Hi, I have two files (A and B): one is a list of circuit pathways with circuit_id, hgnc and entrez_id; the other one is an expression matrix with samples (50 normal samples and 50 tumor samples) in columns and significative pathways in rows (1094). I converted them into two dataframes, the first one contains 42300 entries. With this information and knowing the circuits that present a significant differential activation between tumors and normal, I can recover the variants of the genes of each circuit in each sample (they said me) but how? I tried to do this with merge function but I obtained a dataframe of about 23gb. Can someone help me?
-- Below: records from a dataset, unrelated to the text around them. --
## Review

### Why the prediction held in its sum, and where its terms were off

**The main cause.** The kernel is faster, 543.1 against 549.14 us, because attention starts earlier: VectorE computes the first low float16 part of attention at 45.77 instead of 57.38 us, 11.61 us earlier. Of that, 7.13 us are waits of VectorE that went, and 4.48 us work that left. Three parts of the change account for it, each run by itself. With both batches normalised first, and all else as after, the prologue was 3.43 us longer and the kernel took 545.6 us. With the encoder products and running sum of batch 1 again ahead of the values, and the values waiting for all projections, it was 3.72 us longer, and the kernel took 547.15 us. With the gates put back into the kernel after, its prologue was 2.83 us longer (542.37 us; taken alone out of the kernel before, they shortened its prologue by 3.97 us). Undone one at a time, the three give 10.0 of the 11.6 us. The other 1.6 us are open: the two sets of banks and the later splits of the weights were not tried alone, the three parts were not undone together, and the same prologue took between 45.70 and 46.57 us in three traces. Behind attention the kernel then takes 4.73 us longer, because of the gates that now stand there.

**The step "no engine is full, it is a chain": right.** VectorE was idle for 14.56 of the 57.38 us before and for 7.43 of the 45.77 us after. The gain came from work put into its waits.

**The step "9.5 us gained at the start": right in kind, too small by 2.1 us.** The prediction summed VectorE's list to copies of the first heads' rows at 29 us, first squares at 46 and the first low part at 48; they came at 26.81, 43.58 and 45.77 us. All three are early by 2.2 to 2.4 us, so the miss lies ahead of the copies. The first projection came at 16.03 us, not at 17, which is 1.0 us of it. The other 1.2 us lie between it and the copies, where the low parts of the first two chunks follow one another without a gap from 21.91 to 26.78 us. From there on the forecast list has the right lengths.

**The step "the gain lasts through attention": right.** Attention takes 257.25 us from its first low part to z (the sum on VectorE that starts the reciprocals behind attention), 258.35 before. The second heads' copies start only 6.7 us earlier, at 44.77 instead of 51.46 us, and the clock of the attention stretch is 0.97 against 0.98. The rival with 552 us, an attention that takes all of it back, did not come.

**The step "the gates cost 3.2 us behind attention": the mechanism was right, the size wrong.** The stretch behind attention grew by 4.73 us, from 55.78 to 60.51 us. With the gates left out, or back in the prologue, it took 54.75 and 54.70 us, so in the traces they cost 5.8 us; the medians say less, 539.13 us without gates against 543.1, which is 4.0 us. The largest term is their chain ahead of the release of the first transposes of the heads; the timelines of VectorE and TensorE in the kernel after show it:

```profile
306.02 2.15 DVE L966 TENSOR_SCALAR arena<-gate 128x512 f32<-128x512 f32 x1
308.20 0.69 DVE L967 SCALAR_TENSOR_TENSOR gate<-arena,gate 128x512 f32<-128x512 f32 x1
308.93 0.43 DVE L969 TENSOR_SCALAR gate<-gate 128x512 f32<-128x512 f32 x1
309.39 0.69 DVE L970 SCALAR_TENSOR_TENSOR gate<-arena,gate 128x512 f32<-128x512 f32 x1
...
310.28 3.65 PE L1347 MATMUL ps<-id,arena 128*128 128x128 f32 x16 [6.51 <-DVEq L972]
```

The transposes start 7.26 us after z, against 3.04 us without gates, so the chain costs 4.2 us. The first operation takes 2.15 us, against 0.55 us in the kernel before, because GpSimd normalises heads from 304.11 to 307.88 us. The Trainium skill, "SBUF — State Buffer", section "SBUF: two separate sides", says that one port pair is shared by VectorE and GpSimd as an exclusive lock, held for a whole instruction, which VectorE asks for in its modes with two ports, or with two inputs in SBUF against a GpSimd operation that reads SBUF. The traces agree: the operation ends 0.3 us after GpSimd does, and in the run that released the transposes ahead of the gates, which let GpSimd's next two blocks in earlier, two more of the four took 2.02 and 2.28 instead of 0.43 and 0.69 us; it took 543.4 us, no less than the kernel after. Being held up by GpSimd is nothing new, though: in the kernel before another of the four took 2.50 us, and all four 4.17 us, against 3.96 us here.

Thanks
df<-merge(A,B, all=F).
A
circuit_id hgnc entrez_id
hsa04014__42 MAPK1 5594
hsa04014__42 MAPK1 5595
hsa04014__42 MAP2K1 5604
hsa04014__42 MAP2K1 5605
hsa04014__42 RAF1 5894
hsa04014__42 SOS1 6654
hsa04014__42 SOS1 6655
hsa04014__42 CSF1 1435
B
TCGA.E9.A1RB.01A.11R.A157.07 TCGA.E9.A1RB.11A.33R.A157.07 TCGA.E9.A1RD.01A.11R.A157.07 TCGA.E9.A1RD.11A.33R.A157.07 TCGA.E9.A1RF.01A.11R.A157.07 TCGA.E9.A1RF.11A.32R.A157.07 TCGA.E9.A1RH.01A.21R.A169.07 TCGA.E9.A1RH.11A.34R.A169.07 TCGA.E9.A1RI.01A.11R.A169.07 TCGA.E9.A1RI.11A.41R.A169.07
hsa04014__42 0.00839838888865256 0.00970133390996418 0.00737341972835342 0.00863589753817323 0.00817853278260332 0.00781469312097898 0.00814992424121156 0.0087469911010703 0.00964292262765758 0.00835381834272886 0.00893480121733551 0.00813965643801891 0.00821478135537079 0.00830167851561369 0.00636562199937457 0.00713808179967132 0.00941398752408285 0.00778778637233438 0.00711370333108985 0.00767988322689047 0.00841340012022184 0.00924541657793039 0.00771191115534063 0.00772125565766991 0.00938142603686072 0.00862550371463733 0.00904613815697069 0.00768062097231074 0.00848175263005076 0.00784553899099086 0.00773842850170287 0.00797415330573294 0.0078464068475903 0.00798592466619992 0.00836218304696701 0.00897998623363194 0.00718691055590463 0.00829712021511866 0.00874333790867059 0.00778948187438473 0.00751720959312361 0.00836368386581015 0.00708868309001744 0.00803571891697858 0.00659444164527804 0.00865615404281961 0.00844627197807296 0.00792277466852089
Can you elaborate on what exactly you want to do, like, outside of pathways. You want to merge A and B by which key value (presumably hsa ID?)?.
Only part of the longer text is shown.